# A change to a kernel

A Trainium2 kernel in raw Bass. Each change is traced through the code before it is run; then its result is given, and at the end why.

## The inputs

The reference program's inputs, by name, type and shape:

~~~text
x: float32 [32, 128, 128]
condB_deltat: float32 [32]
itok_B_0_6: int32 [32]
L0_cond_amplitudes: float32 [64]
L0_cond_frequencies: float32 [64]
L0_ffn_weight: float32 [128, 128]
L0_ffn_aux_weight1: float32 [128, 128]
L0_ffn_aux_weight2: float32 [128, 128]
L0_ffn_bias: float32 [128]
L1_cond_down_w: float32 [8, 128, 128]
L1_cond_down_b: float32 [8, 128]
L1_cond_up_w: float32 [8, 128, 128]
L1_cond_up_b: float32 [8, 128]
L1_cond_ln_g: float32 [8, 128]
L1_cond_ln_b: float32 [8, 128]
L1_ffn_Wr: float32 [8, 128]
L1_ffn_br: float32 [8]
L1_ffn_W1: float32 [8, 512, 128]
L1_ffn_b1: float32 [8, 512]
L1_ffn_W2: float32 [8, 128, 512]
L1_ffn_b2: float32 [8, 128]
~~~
--
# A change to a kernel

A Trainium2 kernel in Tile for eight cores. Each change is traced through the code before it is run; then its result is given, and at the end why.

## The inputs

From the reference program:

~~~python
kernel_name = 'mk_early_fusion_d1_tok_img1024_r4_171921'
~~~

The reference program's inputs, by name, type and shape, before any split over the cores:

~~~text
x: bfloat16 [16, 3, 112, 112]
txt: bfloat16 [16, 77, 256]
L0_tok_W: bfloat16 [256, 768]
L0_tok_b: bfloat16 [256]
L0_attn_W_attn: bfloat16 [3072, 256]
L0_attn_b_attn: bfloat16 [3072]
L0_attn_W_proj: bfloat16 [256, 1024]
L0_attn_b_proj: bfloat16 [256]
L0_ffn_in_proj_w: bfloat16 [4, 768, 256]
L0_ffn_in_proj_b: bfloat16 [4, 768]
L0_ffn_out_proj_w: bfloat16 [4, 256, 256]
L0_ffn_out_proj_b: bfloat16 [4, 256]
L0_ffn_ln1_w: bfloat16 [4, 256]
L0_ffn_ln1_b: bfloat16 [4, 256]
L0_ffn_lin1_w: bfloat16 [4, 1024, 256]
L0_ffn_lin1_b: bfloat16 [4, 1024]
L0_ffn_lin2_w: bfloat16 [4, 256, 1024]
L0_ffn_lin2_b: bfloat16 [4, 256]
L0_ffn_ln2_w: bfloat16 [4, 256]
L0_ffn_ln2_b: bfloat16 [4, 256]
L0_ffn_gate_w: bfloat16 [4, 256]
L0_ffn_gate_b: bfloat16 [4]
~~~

Task requirements: Where the word "shape" occurs in a line of the records, copy that line.

Written response:
The reference program's inputs, by name, type and shape:
The reference program's inputs, by name, type and shape, before any split over the cores:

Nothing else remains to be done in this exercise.